Basically, there were some very evident issues with stairs in the earthquakes

1) They are very axially rigid members so they behaved as struts between levels (same with carpark ramps) and caused unintended building behaviour
2) As a result of (1) they ended up buckling etc and many staircases fell out - people were literally abseiling out of high rise windows with fire hoses and all sorts as there were no stairs
3) Even stairs that were designed to slip previously had poor detailing - not enough deflection allowance, and often had small slots at the base that filled up with debris or were filled up by maintenance staff with grout etc, so they acted rigidly anyway...leading to (1) and (2)

Stair design has now massively changed in NZ

Key differences
i) Stairs are almost always fixed-sliding detailed, typically fixed at the top (or at least pin-sliding, either works) with a sliding detail at the base
ii) The sliding detail is now typically a bearing strip that the base of the stair lands on, rather than a pocket - this prevents (3) above
iii) The detailing at joints is significantly increased to provide hogging moment capacity at the upper knee in case of axial load causing the knee to pop

I don't know what specifically 'Fp' is as I can't access ASCE standards, but the general principle is completely legit
I would just design them with a bearing strip at the base of your landing strip and give it ~200mm of seating - then it probably won't fall off

 

[lexpatrie]

For those not in the know.... it's rapelling outside the U.S. (yeah I've seen it before but didn't recall immediately)

Abseil

 

[271828]

For the option of providing a slip connection, I thought the idea would be to resist Fp at the non-slip end. Is that not the case?

 

[Greenalleycat]

I see now Lex's post was to translate to American, not to nitpick on the specifics of abseiling a building vs a slope...
(to be fair, Lex's post was edited as I replied)

 

[Deker]

The way I see it if you provide a slip connection, then you aren't able to resist the required Fp loads until all of the slip is taken up.
If rigid tie in, it says that the stair framing must be included in the MSFRS, in practice I have never seen this done.

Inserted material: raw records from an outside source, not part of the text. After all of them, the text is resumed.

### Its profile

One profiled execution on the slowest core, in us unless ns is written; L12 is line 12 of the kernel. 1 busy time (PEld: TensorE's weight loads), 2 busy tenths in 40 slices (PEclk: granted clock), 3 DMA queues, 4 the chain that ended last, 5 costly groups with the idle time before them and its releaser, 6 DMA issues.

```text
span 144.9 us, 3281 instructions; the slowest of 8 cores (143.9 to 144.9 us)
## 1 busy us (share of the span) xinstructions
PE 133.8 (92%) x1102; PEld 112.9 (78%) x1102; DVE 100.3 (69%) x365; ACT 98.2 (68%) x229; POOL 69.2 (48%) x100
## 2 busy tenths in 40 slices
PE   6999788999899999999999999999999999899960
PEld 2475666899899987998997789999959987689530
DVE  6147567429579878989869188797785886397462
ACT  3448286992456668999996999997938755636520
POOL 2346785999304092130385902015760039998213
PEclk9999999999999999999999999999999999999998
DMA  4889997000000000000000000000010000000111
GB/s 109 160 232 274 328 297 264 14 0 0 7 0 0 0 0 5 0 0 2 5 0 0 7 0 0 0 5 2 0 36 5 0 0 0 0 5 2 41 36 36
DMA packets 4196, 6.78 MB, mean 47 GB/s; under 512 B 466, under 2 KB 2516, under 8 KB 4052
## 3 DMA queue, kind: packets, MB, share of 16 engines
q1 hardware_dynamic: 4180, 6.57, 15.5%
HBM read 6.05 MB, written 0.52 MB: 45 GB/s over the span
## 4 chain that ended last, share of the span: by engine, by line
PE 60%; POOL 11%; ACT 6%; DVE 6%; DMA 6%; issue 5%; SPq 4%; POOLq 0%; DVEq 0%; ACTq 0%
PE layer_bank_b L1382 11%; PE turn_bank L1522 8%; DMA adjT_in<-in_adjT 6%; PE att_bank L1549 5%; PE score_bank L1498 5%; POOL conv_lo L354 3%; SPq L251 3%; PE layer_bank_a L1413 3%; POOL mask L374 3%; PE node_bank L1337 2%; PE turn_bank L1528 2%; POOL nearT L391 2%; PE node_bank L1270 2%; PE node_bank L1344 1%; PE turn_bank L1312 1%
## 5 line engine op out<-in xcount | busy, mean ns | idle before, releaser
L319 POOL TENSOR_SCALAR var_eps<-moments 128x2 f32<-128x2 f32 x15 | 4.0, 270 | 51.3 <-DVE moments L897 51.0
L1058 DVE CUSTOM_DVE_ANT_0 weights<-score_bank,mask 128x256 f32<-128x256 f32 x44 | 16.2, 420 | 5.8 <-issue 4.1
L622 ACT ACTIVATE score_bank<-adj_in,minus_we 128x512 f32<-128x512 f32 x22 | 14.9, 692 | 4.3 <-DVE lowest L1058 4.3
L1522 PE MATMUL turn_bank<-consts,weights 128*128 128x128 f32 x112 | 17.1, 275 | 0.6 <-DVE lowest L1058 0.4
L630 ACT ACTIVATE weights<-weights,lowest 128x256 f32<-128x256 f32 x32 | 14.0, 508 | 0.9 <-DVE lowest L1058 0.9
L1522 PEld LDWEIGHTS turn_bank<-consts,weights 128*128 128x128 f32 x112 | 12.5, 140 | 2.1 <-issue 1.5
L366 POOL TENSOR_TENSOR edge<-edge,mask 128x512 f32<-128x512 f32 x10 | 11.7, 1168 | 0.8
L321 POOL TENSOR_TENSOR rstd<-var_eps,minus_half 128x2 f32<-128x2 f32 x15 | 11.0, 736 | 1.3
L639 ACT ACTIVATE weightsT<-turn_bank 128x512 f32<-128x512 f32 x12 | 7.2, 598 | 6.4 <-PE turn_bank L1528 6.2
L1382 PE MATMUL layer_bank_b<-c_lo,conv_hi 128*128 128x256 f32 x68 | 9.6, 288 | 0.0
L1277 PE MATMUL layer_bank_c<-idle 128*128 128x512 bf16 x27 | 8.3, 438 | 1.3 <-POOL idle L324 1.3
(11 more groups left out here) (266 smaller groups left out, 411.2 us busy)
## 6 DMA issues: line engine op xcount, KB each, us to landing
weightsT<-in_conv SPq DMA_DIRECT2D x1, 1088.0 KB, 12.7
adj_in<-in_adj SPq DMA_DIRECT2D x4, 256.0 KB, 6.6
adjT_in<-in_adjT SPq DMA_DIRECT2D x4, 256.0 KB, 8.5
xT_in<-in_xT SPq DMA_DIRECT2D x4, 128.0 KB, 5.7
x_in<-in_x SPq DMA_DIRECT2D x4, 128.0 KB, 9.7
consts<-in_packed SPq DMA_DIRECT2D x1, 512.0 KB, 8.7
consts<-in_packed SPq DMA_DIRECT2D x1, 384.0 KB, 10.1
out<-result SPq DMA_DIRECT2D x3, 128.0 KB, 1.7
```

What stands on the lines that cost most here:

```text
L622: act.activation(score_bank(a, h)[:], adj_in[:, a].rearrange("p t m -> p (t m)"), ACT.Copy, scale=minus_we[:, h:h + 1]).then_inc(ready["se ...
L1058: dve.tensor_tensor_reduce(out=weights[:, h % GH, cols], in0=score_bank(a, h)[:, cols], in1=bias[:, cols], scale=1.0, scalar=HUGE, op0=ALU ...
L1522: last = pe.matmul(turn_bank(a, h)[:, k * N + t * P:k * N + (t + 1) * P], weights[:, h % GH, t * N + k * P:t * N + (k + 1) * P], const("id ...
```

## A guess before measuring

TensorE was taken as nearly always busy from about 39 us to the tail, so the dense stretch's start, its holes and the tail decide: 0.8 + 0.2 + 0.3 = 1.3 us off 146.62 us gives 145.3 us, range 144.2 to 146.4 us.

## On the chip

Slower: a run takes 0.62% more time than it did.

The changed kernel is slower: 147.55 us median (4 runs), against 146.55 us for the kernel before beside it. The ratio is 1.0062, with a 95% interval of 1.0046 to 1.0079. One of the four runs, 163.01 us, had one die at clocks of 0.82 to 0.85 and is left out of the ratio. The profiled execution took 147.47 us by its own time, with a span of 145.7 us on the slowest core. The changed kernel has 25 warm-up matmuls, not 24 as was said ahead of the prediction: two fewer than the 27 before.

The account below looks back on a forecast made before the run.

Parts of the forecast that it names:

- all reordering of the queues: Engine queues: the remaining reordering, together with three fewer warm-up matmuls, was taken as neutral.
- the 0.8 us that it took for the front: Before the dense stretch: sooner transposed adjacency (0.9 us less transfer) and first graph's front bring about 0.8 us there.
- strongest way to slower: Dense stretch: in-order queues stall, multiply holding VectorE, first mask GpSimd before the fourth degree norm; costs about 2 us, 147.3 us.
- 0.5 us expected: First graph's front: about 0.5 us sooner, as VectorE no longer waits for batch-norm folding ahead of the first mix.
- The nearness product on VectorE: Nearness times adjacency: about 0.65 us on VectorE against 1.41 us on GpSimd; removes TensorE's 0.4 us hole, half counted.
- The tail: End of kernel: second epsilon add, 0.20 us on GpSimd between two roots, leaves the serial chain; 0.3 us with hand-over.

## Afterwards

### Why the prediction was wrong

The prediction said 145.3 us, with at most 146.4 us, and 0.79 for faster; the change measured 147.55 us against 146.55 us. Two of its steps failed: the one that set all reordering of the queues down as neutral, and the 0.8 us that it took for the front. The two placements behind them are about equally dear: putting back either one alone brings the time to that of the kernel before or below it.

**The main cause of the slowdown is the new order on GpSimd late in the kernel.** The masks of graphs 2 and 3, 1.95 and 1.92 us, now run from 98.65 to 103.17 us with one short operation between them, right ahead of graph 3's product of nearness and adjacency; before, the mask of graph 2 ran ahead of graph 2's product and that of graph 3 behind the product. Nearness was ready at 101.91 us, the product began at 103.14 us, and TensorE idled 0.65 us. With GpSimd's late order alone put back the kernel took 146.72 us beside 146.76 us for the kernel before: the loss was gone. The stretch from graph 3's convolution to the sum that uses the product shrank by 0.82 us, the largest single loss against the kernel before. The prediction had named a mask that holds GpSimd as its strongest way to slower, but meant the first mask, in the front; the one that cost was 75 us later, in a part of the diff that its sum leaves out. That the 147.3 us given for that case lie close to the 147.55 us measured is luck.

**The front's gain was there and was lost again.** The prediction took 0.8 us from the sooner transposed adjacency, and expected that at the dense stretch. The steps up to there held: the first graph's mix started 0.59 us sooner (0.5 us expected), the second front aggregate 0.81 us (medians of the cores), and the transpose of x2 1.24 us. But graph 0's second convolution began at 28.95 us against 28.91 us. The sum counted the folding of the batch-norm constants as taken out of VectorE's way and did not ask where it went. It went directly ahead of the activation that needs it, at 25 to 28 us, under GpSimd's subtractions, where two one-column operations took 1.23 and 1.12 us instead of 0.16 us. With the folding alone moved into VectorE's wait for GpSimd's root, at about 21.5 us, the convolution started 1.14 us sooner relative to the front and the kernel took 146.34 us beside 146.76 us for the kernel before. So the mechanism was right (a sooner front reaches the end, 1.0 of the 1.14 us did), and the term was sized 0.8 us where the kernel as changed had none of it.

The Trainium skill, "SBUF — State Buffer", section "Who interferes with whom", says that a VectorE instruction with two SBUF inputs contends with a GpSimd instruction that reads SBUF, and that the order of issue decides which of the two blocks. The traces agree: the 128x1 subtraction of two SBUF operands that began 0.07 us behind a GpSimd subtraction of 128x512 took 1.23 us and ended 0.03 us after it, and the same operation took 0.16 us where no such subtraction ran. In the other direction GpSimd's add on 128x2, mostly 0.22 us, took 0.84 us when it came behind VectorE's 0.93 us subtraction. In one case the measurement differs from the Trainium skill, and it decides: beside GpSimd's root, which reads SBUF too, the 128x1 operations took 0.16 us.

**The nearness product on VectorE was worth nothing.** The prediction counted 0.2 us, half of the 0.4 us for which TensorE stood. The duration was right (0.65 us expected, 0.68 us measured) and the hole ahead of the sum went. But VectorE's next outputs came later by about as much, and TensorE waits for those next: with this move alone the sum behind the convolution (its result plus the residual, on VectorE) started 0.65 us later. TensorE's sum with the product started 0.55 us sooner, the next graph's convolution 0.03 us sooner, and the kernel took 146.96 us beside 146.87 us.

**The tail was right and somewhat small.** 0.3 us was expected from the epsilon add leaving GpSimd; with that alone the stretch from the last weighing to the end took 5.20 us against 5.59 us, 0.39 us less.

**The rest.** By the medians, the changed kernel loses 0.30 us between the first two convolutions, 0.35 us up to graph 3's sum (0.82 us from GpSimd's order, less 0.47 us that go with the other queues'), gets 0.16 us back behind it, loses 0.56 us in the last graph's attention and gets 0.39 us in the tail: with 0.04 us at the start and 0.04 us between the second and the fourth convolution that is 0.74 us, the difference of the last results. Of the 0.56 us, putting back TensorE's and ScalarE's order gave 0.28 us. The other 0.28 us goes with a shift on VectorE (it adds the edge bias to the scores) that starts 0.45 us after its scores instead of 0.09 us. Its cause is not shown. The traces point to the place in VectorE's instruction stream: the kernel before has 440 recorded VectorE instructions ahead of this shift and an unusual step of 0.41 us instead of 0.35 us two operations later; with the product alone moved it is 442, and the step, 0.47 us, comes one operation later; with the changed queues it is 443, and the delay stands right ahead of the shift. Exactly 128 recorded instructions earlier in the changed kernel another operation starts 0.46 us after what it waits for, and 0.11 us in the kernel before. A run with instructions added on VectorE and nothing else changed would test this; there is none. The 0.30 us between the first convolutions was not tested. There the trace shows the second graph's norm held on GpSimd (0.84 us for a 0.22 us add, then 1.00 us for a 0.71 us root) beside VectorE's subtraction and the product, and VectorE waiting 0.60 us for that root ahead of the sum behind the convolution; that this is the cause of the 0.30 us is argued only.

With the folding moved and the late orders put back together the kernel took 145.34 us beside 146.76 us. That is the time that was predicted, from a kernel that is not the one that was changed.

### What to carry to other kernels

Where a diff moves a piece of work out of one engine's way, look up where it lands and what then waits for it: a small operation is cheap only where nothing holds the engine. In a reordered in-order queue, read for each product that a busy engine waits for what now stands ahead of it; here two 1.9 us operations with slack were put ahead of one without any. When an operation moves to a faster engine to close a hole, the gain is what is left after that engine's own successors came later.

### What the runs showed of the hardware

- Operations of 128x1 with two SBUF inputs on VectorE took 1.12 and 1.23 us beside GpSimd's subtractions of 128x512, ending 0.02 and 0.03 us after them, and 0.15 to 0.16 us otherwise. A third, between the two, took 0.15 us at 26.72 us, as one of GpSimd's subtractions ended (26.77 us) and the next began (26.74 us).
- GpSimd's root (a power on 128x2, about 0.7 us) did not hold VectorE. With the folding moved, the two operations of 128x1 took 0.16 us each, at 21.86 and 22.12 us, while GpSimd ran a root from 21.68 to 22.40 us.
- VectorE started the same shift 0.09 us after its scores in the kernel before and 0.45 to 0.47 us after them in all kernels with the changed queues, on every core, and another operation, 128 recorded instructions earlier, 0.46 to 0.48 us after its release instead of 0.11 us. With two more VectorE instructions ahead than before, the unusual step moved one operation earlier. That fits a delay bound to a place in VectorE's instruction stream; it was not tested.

The stairs need to be rigidly tied somewhere to keep them from sliding off the floor. It's common to provide a rigid connection at the top and sliding connection at the bottom. If rigidly tied top and bottom, the stairs need to be designed for the forces that arise from deformation compatibility.

 

[driftLimiter]

Okay this is making more sense.

So if a single stringer spans from floor to floor we can rigidly connect it to one of the floors (design for the full anchorage load that is tributary), and have a slip connection at the other floor capable of accommodating the story drift.

For some reason I was stuck thinking that the slip needs to happen at each connection effectively leaving the stairs free for lateral loads.

 

[Struct123ure]

I have a follow up question:
Do precast mid landings and (in some cases) precast floor landings need to be rigidly connected to the core wall or placed to allow sliding deflection?
I agree if the stairs are rigidly attached to the landings and the landings are rigidly attached to the core walls "They are very axially rigid members so they behaved as struts between levels (same with carpark ramps) and caused unintended building behaviour".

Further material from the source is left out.